しかし、すぐに口元を綻ばせて、千切に抱きつく。
「お嬢はやっぱかっこいいな」
「知ってる」
「そんな素敵な恋人を、俺も手放す気はない」
「おう」
「まぁ、俺も…もうちょっと一般的な金銭感覚を身につけるよ」
「コスパの良さを教えてやろう」
「ハハッ、楽しみにしてる」
抱きしめていた体を離してから、触れるだけのキスをする。
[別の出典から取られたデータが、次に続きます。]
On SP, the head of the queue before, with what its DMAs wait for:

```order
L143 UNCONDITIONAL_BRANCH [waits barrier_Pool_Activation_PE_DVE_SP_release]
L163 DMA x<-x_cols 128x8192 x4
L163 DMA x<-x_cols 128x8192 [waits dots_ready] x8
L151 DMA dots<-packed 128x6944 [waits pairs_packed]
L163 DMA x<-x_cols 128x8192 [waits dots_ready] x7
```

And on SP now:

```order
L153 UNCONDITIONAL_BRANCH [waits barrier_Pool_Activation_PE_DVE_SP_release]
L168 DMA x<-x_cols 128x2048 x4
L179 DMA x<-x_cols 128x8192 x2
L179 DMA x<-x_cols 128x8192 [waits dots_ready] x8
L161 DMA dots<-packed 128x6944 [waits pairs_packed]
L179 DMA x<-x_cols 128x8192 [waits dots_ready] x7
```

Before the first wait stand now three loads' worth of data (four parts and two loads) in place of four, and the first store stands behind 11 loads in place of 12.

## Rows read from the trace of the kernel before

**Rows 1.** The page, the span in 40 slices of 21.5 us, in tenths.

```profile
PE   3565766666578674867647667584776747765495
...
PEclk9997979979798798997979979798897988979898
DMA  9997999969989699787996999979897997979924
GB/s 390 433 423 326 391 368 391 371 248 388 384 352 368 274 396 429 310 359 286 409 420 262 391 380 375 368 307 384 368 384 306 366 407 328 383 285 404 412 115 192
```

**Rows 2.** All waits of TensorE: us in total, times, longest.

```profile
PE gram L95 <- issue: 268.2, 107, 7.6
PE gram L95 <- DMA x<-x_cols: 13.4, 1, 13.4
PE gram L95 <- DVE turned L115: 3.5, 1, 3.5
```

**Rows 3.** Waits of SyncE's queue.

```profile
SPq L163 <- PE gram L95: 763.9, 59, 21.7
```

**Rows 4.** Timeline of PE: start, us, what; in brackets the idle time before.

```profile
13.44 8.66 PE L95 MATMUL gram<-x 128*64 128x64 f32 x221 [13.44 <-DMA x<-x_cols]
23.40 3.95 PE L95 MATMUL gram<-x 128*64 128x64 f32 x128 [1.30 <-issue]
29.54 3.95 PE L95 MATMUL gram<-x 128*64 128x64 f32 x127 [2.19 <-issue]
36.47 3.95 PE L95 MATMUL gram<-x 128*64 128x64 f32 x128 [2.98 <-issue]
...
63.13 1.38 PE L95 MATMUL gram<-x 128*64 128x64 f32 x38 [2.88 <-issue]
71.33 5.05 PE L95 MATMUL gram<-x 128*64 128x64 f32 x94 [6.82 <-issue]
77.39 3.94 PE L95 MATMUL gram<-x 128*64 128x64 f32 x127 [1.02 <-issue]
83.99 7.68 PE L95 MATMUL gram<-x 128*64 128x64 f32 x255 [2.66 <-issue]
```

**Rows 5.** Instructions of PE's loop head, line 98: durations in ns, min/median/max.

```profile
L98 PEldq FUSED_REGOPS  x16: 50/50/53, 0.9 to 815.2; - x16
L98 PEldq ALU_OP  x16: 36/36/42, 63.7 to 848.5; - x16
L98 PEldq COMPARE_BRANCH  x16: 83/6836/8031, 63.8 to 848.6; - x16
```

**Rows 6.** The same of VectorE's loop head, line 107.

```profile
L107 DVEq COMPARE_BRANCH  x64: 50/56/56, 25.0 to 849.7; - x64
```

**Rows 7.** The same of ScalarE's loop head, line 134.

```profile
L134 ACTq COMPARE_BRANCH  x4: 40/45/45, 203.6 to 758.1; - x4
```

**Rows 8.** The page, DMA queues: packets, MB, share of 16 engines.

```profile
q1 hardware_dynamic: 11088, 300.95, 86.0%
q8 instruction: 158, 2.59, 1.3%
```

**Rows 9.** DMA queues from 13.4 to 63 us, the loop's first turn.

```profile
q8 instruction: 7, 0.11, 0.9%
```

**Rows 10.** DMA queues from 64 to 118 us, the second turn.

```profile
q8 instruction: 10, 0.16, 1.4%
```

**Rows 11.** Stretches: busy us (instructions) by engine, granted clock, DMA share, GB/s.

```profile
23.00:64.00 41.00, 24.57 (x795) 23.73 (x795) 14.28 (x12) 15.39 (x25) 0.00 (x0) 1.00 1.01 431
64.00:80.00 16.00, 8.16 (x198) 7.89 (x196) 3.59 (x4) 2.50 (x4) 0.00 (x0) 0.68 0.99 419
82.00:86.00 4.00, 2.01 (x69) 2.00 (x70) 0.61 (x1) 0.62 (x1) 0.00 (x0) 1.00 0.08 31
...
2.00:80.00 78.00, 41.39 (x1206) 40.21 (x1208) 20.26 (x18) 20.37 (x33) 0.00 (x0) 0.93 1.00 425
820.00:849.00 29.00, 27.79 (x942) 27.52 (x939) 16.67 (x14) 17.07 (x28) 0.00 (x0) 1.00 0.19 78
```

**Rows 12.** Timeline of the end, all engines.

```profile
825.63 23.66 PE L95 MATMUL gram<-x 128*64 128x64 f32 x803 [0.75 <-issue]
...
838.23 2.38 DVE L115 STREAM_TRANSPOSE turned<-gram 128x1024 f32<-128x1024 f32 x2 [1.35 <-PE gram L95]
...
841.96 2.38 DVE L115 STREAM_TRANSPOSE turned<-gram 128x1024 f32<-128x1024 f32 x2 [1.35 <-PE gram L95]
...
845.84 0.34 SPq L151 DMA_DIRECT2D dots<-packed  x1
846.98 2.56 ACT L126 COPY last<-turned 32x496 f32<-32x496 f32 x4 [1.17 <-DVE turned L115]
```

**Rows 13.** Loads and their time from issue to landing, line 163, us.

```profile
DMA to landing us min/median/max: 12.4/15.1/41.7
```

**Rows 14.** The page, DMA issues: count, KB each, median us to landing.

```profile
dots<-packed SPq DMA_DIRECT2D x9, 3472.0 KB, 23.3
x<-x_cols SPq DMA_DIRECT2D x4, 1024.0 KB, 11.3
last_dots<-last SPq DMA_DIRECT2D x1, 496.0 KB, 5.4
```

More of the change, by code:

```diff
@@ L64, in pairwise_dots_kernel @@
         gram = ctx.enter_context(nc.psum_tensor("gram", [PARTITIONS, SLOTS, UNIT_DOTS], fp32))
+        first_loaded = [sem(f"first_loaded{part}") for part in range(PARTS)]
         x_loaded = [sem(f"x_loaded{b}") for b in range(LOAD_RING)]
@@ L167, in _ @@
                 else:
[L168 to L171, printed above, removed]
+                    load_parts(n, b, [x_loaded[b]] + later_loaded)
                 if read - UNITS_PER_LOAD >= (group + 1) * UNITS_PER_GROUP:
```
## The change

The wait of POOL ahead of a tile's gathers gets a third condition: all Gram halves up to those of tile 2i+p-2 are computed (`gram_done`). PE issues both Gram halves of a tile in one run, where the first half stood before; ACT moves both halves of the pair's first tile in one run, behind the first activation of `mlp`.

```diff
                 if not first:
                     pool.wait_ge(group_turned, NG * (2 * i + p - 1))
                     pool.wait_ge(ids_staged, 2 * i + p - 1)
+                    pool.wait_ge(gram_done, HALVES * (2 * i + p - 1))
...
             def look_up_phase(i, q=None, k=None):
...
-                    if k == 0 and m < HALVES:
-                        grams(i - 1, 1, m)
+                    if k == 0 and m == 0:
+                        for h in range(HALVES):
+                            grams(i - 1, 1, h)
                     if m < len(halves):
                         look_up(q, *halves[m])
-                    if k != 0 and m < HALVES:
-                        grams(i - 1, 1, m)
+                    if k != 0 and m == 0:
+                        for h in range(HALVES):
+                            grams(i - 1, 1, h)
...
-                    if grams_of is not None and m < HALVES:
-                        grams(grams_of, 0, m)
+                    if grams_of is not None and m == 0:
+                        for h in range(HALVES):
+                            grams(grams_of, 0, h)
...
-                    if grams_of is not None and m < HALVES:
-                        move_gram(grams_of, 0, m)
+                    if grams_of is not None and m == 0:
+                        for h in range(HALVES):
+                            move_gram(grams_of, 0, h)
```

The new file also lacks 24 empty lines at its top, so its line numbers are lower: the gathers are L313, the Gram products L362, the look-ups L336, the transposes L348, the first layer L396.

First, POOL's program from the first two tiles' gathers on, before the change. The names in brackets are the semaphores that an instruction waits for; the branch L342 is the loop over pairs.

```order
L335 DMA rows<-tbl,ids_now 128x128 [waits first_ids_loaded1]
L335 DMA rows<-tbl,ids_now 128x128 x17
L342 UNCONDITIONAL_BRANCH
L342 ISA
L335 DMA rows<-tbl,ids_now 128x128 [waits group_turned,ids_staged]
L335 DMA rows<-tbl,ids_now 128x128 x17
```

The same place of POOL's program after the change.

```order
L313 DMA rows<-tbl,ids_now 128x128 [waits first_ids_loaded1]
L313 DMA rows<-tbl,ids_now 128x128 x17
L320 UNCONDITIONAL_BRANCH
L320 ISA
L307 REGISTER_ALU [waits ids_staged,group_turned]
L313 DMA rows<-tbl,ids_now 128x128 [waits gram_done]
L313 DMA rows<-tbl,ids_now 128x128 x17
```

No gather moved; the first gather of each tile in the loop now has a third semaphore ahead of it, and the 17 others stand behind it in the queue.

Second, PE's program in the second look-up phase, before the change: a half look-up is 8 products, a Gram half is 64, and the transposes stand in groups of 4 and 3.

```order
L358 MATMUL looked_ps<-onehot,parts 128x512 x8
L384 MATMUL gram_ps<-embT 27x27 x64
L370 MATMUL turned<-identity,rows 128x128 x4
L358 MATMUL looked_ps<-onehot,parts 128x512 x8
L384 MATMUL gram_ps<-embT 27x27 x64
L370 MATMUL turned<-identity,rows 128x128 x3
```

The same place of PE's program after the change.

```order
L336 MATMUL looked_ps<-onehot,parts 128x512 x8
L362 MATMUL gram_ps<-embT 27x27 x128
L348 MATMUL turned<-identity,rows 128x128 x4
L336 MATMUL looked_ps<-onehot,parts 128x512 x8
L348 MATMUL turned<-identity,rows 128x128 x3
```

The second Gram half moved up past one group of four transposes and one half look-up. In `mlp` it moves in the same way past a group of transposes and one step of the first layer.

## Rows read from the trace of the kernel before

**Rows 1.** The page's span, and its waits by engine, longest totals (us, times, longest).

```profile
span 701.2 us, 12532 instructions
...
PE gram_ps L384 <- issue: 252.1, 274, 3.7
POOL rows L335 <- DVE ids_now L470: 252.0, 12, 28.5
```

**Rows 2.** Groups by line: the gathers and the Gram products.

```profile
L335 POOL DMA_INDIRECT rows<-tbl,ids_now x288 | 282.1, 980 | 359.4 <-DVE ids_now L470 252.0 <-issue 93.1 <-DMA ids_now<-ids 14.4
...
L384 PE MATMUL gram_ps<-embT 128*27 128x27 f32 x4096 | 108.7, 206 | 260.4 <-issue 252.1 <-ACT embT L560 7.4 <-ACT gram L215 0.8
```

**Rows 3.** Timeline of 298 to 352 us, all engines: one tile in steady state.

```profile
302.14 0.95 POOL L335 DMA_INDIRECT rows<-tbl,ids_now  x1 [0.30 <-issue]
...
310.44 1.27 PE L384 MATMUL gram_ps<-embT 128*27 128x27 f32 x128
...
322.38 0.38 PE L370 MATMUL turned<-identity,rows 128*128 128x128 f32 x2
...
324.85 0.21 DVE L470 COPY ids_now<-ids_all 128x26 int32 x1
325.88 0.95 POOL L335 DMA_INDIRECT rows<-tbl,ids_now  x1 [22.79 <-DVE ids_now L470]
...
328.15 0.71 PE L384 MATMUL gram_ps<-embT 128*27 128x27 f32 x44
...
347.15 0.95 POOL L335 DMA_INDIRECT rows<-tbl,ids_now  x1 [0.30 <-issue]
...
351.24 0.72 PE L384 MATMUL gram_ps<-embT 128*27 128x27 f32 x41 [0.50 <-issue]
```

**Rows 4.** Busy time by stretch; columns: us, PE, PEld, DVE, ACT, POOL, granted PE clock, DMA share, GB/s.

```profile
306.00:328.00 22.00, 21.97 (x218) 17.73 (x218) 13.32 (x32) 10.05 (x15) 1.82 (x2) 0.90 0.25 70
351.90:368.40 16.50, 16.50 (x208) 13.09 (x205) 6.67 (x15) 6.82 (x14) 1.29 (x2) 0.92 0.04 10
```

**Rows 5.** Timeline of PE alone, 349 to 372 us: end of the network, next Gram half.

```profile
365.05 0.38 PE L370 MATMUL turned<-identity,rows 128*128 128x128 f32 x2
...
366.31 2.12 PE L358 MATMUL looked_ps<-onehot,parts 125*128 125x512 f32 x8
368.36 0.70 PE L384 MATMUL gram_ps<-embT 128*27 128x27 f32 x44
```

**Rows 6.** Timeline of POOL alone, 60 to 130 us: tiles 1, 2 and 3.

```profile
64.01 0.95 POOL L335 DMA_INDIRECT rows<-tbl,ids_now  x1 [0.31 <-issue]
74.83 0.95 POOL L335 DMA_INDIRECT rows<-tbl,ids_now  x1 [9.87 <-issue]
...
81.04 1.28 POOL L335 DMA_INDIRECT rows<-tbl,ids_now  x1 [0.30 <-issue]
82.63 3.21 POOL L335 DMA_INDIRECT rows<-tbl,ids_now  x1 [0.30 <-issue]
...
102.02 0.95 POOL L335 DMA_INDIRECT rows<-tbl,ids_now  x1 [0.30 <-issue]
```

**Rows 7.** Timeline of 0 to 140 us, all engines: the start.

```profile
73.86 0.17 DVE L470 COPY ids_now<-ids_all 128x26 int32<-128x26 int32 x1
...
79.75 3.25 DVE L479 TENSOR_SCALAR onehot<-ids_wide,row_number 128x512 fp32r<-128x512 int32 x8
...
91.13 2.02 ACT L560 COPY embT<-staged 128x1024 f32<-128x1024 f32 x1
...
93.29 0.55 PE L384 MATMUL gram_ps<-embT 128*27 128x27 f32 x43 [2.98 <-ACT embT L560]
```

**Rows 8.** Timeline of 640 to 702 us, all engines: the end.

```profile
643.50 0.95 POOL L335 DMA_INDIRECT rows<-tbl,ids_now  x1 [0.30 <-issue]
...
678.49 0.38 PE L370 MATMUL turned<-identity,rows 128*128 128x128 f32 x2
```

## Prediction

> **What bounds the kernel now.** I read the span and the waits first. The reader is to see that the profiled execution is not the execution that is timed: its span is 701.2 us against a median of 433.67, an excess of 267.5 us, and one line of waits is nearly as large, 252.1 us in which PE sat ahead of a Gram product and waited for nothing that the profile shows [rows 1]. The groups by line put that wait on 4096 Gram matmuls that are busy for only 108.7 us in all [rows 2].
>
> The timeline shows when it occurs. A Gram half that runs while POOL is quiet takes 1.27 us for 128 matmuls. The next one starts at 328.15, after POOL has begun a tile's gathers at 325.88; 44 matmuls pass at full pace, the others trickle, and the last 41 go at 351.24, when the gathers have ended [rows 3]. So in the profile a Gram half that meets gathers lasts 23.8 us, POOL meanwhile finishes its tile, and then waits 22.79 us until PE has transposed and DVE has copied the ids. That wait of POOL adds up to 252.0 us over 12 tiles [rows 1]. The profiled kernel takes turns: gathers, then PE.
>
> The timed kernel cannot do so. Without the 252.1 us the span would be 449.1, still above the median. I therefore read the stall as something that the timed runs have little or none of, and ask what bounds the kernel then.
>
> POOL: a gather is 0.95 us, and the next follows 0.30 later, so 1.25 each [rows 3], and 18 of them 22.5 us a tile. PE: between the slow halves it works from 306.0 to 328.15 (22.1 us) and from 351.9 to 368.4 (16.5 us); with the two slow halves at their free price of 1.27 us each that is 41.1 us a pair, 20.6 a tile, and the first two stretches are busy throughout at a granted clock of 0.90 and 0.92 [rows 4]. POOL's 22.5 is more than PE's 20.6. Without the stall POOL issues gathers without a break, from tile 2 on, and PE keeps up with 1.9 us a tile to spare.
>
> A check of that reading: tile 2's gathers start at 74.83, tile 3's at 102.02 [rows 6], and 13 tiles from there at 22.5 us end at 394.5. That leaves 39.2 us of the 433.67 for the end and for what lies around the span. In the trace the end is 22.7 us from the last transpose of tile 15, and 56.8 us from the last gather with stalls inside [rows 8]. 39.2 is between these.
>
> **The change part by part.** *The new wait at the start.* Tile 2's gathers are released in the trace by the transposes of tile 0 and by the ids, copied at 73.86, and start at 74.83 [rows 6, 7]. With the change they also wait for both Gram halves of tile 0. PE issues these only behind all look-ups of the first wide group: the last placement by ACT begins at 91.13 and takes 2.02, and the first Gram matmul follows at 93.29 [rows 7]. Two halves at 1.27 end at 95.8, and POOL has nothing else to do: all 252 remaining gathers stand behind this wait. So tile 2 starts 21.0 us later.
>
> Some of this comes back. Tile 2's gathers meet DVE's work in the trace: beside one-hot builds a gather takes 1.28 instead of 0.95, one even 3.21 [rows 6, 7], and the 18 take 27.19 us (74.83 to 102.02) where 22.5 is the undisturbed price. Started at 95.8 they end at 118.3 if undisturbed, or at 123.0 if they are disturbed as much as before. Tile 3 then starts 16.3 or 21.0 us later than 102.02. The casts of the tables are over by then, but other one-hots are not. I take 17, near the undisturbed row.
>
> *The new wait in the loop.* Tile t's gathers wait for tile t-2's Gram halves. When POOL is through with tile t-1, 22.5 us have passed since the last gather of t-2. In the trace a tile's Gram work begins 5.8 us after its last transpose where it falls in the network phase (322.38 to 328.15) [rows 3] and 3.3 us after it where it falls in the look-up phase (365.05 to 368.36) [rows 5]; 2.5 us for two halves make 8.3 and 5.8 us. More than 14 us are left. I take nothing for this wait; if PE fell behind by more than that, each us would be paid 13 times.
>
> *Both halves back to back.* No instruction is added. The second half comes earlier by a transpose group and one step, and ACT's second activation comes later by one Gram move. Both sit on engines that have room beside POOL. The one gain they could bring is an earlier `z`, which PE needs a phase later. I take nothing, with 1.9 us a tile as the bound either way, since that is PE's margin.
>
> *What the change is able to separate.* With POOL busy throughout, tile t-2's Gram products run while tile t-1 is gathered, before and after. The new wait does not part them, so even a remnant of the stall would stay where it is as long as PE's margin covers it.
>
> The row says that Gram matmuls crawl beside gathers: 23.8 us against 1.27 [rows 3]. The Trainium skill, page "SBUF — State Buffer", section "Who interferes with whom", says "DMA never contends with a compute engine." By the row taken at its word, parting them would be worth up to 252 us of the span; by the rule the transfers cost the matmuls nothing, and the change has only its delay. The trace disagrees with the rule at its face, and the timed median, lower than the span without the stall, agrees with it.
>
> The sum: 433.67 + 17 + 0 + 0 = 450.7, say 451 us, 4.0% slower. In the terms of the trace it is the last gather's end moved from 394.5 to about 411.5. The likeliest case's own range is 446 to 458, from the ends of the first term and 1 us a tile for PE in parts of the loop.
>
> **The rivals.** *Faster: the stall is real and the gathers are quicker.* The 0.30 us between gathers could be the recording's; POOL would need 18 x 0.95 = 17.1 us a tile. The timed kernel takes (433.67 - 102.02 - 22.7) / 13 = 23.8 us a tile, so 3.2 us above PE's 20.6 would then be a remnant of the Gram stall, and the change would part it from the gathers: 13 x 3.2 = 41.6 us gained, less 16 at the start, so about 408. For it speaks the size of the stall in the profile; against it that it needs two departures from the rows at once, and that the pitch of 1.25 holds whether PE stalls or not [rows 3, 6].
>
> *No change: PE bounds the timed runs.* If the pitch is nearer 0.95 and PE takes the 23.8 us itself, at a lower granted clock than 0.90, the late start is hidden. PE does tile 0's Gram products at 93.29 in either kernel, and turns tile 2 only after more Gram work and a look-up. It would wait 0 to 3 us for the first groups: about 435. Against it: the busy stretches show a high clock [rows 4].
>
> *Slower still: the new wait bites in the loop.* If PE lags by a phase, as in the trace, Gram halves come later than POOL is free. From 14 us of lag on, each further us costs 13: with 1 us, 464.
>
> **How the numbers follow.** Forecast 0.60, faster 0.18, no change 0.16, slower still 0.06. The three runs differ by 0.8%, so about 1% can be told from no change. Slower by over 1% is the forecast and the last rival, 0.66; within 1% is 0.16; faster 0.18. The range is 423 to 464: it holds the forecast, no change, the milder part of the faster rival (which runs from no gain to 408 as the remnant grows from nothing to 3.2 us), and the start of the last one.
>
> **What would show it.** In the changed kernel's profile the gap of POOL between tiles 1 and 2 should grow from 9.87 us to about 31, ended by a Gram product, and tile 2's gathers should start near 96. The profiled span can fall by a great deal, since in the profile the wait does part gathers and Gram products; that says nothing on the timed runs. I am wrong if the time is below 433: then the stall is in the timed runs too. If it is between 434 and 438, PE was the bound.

本当はお互いにもっと堪能したいが、ここはまだパーティー会場だ。
「さて、このまま帰るか」
「…帰ってもいいのか?」
「大丈夫だろ。今頃会場の方も困惑してるだろうし」
「困惑?」
「今回の件も踏まえて諸々の痛いところを突いてるところ」
「スポンサーなのに大丈夫なのか…?」
「チームに穴が開く分はうちが補うから気にすんな」
サラリと何でもないようなことを言う玲王に、千切はまた少しだけ遠い目をする。慣れるように頑張ると言ったが、本当に慣れることができるのか、千切はかなり不安になった。
とは言え、満足そうに玲王が笑っているので、今はこれでいいのだろう。今まで何とかなってきたのだから、これからも何となる、と千切は思うことにした。